Cleaning DNA & RNA

From Protists

Contents 1 Phenol/Chloroform (removes protein/removes phenol) 2 100% Ethanol (precipitates DNA) 3 70% Ethanol (washes out salt) 4 General Notes 5 Solution Preparation Notes

Phenol/Chloroform (removes protein/removes phenol)

1. add equal volume Phenol/Chloroform/Isoamylethanol (25:24:1; pH 6.7/8.0)

2. vortex vigorously for 30s

3. spin 5min at maximum rpm 4°C

4. transfer supernatant to a fresh tube (avoid aspiration of the interlayer or organic phase)

100% Ethanol (precipitates DNA)

1. add 0.1 volume 3M sodium acetate buffer, pH 5.2 (store at 4°C)

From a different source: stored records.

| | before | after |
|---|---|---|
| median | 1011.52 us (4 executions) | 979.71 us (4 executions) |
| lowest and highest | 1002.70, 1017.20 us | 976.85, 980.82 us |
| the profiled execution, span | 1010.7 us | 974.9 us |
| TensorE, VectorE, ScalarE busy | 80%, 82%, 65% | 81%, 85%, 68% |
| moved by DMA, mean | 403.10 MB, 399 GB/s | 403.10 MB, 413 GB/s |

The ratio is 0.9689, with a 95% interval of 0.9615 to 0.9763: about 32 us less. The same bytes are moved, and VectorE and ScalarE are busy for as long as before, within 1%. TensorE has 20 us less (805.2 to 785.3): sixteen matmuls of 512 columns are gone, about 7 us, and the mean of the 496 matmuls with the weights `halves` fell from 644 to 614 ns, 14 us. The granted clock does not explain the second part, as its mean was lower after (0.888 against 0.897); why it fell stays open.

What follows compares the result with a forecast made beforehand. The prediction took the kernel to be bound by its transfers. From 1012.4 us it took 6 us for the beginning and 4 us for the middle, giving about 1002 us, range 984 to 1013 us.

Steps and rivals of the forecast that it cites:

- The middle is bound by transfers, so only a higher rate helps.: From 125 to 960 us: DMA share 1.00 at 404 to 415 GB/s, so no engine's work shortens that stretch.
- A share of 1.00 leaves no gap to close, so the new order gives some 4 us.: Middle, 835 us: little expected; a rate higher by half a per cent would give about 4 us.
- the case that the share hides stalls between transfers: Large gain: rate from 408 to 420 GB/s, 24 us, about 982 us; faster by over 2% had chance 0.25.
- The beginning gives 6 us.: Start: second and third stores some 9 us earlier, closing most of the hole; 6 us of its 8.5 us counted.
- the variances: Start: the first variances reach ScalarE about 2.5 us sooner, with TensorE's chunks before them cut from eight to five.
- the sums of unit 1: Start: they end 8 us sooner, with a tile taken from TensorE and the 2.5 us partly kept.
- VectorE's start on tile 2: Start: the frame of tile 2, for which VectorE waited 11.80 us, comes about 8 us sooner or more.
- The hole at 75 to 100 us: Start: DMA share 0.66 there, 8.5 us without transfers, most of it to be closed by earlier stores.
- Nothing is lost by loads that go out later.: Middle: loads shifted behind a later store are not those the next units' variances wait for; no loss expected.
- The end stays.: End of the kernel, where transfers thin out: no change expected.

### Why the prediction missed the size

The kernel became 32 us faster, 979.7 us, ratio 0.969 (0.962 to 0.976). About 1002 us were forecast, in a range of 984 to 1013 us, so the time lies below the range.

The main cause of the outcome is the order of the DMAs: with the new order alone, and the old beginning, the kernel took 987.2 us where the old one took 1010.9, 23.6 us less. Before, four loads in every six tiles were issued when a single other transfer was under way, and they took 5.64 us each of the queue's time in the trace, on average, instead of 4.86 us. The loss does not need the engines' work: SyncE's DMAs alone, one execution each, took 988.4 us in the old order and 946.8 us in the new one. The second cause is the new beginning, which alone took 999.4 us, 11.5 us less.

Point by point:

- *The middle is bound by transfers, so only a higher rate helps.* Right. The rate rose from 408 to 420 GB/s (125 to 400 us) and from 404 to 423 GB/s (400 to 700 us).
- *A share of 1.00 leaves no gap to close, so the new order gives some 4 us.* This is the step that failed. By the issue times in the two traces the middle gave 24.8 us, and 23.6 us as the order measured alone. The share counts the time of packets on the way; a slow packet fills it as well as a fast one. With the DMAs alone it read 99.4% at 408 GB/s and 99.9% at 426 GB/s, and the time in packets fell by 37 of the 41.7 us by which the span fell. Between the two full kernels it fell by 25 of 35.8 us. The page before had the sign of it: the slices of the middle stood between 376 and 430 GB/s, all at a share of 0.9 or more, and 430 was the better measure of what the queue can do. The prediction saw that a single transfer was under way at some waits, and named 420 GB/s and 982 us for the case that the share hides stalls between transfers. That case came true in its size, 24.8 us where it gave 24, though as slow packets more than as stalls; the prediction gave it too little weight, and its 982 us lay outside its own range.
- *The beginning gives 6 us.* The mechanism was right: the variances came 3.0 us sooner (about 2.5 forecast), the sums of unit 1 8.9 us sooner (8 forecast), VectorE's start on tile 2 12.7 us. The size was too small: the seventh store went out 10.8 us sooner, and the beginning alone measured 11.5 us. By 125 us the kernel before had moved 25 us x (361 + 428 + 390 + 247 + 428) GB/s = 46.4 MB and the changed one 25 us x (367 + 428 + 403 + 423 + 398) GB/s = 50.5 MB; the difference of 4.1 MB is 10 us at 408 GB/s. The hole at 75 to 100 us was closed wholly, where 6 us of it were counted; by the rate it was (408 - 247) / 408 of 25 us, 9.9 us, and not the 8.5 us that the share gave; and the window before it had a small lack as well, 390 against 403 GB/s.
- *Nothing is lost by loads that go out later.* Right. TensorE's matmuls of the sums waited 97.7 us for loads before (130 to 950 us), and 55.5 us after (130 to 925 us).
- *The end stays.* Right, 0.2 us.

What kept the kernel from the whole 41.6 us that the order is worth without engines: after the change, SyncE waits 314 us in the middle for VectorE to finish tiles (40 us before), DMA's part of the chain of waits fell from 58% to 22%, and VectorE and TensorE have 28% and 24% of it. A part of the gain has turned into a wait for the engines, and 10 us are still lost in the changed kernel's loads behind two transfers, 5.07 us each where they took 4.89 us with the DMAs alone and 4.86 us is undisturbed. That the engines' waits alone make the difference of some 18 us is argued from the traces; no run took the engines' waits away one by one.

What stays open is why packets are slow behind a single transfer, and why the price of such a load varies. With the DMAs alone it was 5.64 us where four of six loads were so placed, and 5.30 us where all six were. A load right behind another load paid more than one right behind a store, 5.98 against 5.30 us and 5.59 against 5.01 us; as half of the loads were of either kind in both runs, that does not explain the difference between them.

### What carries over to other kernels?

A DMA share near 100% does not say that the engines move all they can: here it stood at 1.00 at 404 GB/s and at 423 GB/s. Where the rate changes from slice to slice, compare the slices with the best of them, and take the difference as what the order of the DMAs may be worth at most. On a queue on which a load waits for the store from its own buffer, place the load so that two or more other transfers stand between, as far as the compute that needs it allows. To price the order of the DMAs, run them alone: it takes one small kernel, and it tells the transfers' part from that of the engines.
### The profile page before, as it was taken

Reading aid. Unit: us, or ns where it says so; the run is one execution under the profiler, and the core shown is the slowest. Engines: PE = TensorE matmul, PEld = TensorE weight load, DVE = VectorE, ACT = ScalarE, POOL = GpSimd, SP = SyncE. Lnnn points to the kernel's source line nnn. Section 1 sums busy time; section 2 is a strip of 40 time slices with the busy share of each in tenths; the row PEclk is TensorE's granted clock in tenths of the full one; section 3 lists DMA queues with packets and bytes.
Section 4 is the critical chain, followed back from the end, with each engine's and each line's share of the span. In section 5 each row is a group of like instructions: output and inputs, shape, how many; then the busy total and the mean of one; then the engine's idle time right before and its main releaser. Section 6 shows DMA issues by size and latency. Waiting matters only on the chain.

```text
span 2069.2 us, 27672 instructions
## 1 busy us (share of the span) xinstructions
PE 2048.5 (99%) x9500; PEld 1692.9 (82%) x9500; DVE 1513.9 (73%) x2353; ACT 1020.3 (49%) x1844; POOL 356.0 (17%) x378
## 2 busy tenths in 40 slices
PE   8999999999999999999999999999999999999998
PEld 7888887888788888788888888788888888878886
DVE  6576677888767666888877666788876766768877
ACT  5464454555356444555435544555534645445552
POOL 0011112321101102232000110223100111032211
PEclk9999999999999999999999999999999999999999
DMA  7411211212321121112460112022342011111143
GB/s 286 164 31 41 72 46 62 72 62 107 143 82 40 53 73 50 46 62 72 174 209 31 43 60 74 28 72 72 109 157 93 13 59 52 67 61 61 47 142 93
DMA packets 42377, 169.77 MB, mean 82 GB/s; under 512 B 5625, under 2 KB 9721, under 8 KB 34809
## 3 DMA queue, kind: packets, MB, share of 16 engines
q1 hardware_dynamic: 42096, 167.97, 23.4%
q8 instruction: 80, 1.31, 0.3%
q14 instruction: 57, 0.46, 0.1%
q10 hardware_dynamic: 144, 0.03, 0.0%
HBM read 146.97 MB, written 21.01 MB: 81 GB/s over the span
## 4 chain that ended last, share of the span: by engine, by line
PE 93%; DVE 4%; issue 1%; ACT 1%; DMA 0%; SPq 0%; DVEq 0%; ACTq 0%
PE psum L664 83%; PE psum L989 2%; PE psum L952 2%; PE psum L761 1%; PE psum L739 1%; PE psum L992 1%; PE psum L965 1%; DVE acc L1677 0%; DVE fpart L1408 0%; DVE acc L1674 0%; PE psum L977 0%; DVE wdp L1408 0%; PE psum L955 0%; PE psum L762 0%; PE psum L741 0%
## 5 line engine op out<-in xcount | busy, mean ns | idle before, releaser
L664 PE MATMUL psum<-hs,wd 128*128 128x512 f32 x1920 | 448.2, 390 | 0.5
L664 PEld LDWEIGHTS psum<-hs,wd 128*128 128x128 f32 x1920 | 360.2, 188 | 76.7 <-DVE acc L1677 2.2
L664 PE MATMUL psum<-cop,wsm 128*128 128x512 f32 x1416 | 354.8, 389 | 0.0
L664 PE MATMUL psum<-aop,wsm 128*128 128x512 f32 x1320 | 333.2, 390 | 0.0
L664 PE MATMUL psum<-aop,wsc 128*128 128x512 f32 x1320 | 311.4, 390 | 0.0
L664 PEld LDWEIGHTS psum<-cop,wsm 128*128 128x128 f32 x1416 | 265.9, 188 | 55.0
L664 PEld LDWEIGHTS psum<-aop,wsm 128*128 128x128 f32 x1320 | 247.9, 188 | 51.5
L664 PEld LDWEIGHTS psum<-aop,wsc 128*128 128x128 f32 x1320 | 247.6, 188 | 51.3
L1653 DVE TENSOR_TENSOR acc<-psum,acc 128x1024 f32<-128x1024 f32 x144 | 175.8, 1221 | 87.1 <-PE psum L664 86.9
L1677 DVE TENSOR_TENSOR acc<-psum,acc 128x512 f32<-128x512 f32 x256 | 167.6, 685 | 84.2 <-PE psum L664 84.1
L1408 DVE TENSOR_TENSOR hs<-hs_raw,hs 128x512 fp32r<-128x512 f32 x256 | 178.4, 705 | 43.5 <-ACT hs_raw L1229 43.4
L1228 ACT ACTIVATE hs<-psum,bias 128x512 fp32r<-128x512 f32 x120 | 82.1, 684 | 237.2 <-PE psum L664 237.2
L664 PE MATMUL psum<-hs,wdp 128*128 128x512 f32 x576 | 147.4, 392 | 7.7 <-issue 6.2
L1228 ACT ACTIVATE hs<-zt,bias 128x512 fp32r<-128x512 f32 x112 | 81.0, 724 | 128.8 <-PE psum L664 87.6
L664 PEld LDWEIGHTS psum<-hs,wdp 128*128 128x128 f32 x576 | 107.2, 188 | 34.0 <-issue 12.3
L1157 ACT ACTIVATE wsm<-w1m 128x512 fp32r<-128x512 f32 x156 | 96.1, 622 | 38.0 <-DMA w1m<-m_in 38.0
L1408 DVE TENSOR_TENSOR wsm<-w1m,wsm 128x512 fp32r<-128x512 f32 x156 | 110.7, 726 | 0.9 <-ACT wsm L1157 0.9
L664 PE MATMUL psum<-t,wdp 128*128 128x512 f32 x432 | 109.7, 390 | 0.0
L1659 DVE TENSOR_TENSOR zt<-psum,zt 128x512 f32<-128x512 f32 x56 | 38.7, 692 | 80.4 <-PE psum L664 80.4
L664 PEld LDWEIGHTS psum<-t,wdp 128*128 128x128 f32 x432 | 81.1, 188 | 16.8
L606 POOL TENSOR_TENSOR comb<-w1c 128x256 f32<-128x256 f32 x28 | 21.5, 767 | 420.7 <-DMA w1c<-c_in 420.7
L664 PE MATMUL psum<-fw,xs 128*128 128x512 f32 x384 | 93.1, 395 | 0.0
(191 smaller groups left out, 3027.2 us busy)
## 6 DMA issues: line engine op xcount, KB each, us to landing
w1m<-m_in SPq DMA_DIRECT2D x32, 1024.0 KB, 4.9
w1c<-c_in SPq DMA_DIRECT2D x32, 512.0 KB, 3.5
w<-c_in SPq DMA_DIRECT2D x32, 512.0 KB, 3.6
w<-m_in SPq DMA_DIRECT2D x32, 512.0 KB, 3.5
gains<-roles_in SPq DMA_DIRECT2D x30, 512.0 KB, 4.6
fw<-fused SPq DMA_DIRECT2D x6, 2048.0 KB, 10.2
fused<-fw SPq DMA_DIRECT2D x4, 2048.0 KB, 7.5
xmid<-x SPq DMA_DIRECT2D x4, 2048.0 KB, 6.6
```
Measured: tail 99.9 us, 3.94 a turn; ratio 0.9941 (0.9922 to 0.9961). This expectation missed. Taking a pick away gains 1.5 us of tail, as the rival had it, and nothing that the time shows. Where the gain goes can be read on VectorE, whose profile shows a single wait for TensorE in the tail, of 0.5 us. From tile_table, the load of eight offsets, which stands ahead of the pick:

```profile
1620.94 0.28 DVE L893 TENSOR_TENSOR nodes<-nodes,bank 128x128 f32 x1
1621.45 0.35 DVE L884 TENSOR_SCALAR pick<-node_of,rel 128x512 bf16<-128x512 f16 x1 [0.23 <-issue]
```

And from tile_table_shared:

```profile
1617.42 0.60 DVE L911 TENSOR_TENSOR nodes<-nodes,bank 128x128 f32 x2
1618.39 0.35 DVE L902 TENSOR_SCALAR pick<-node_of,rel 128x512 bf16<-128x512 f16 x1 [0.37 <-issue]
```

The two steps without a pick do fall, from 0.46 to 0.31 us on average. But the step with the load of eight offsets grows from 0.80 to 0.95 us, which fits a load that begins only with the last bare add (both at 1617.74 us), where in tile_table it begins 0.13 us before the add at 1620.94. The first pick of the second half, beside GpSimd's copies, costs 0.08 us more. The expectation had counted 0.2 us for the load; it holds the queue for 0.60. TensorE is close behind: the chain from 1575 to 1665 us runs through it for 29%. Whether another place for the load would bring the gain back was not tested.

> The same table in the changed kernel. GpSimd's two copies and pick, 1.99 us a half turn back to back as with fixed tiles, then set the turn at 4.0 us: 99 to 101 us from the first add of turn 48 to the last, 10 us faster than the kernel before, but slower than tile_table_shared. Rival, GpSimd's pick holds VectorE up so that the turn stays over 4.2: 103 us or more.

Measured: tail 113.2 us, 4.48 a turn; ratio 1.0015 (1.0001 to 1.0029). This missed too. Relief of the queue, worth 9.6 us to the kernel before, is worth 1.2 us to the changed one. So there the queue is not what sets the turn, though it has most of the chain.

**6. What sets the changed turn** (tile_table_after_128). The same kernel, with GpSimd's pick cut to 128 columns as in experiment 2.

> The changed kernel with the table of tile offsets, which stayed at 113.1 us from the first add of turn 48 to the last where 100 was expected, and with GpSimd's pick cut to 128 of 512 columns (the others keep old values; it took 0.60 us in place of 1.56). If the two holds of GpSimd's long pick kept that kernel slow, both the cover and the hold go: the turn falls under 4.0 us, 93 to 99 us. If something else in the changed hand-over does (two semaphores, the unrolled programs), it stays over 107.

2. add 2.5 volumes 95-100% cold ethanol (store at -20°C)

3. vortex briefly

4. precipitate at:

• • -20°C overnight (+++)
  • -80°C 1 hour (++)
  • dry ice 15min (+)

5. spin 20min at maximum rpm 4°C

6. carefully pipet out / pour out / aspirate supernatant (do not lose DNA pellet)

70% Ethanol (washes out salt)

1. carefully add 1mL cold 70%* ethanol (store at -20°C; DO NOT vortex)

2. spin 10min at maximum rpm 4°C

3. carefully pipet out / pour out / aspirate supernatant (do not lose DNA pellet)

4. air dry 10min at room temperature with tube upside-down and open on kimwipe (do not overdry, because DNA becomes hard to dissolve)

5. dissolve in:

• • 10mM Tris pH 7.5 (+++)
  • TE-buffer (++) – EDTA may inhibit downstream enzymatic reactions
  • HPLC water (+) – freeze at -20˚C because unbuffered DNA undergoes degradation

General Notes

• Do not store RNA in water. Store RNA in (95-100%) ethanol at -20˚C.
• For immediate uses (e.g. sequencing), do not use TE buffer for storage of DNA. Use HPLC water.
• For long-term storage use TE buffer for storage of DNA. It preserves DNA by inhibiting its degradation.
• To merely concentrate clean DNA, only perform 100% & 70% ethanol steps and re-dissolve DNA/RNA in an appropriately smaller volume.
• Always use HPLC water over lesser quality water types.

Solution Preparation Notes

• To make 15mL of 3M sodium acetate:
  • measure out 6.1234g of sodium acetate trihydrate (FW 136.08)
  • pour this into a “fix” graduated cylinder and rinse off any remaining crystals with a little sterilized HPLC water into the graduated cylinder
  • fill the graduated cylinder up to 10 mL with sterilized HPLC water
  • cover very well with parafilm & shake the solution until all crystals are dissolved
  • use the pH meter (and HCL/NaOH) to bring solution to pH 5.2
  • add HPLC water up to 15mL and double check pH (& adjust if necessary)

• To make 70% ethanol, 1st fill one centrifuge tube with 100% (200 proof) molecular grade ethanol (top shelf of flammables cabinet with red cap), then get a new 15mL centrifuge tube and put 9.8mL of the 100% ethanol and 4.2mL of sterilized HPLC water into the new tube to make a total volume of 14mL of 70% ethanol final concentration.